(Records from a dataset)
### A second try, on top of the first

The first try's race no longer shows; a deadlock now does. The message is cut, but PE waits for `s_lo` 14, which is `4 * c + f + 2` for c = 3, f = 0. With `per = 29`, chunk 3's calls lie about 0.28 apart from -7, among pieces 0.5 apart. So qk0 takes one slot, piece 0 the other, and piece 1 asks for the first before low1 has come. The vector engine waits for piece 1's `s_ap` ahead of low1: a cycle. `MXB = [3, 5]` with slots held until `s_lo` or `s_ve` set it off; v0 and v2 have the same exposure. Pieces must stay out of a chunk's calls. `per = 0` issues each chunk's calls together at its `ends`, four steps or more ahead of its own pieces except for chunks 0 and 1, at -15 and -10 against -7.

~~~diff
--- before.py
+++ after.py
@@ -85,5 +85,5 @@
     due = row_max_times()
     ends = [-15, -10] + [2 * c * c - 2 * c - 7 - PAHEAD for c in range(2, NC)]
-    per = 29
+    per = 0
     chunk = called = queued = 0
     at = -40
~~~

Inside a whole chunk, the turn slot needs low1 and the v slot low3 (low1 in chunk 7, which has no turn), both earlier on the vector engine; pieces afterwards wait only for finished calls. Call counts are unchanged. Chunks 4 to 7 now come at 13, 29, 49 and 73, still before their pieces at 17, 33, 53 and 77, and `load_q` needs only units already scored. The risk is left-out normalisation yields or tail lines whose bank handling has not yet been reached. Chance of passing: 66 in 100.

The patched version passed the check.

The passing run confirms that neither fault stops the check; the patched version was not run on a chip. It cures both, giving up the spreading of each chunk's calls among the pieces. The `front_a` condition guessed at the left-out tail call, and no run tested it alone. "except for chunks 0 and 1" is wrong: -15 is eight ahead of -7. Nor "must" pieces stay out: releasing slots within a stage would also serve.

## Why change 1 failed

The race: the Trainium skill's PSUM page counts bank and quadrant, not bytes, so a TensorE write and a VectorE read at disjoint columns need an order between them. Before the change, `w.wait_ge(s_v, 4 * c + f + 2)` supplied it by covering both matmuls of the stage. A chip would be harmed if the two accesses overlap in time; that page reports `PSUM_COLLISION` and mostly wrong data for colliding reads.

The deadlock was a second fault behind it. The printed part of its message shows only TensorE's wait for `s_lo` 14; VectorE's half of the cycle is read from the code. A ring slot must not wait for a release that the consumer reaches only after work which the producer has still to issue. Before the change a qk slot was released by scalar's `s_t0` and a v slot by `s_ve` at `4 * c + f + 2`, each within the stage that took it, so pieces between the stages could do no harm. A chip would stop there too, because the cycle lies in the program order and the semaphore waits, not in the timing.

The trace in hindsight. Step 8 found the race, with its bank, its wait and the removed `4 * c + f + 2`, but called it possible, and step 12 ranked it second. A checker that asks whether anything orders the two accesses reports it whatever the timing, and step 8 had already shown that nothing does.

▶ _Task prompt_: Retype the data. Keep every word as it stands.

▶ _Task output_:
### A second try, on top of the first

The first try's race no longer shows; a deadlock now does. The message is cut, but PE waits for `s_lo` 14, which is `4 * c + f + 2` for c = 3, f = 0. With `per = 29`, chunk 3's calls lie about 0.28 apart from -7, among pieces 0.5 apart. So qk0 takes one slot, piece 0 the other, and piece 1 asks for the first before low1 has come. The vector engine waits for piece 1's `s_ap` ahead of low1: a cycle. `MXB = [3, 5]` with slots held until `s_lo` or `s_ve` set it off; v0 and v2 have the same exposure. Pieces must stay out of a chunk's calls. `per = 0` issues each chunk's calls together at its `ends`, four steps or more ahead of its own pieces except for chunks 0 and 1, at -15 and -10 against -7.

~~~diff
--- before.py
+++ after.py
@@ -85,5 +85,5 @@
     due = row_max_times()
     ends = [-15, -10] + [2 * c * c - 2 * c - 7 - PAHEAD for c in range(2, NC)]
-    per = 29
+    per = 0
     chunk = called = queued = 0
     at = -40
~~~

Inside a whole chunk, the turn slot needs low1 and the v slot low3 (low1 in chunk 7, which has no turn), both earlier on the vector engine; pieces afterwards wait only for finished calls. Call counts are unchanged. Chunks 4 to 7 now come at 13, 29, 49 and 73, still before their pieces at 17, 33, 53 and 77, and `load_q` needs only units already scored. The risk is left-out normalisation yields or tail lines whose bank handling has not yet been reached. Chance of passing: 66 in 100.

The patched version passed the check.

The passing run confirms that neither fault stops the check; the patched version was not run on a chip. It cures both, giving up the spreading of each chunk's calls among the pieces. The `front_a` condition guessed at the left-out tail call, and no run tested it alone. "except for chunks 0 and 1" is wrong: -15 is eight ahead of -7. Nor "must" pieces stay out: releasing slots within a stage would also serve.

## Why change 1 failed

The race: the Trainium skill's PSUM page counts bank and quadrant, not bytes, so a TensorE write and a VectorE read at disjoint columns need an order between them. Before the change, `w.wait_ge(s_v, 4 * c + f + 2)` supplied it by covering both matmuls of the stage. A chip would be harmed if the two accesses overlap in time; that page reports `PSUM_COLLISION` and mostly wrong data for colliding reads.

The deadlock was a second fault behind it. The printed part of its message shows only TensorE's wait for `s_lo` 14; VectorE's half of the cycle is read from the code. A ring slot must not wait for a release that the consumer reaches only after work which the producer has still to issue. Before the change a qk slot was released by scalar's `s_t0` and a v slot by `s_ve` at `4 * c + f + 2`, each within the stage that took it, so pieces between the stages could do no harm. A chip would stop there too, because the cycle lies in the program order and the semaphore waits, not in the timing.

The trace in hindsight. Step 8 found the race, with its bank, its wait and the removed `4 * c + f + 2`, but called it possible, and step 12 ranked it second. A checker that asks whether anything orders the two accesses reports it whatever the timing, and step 8 had already shown that nothing does.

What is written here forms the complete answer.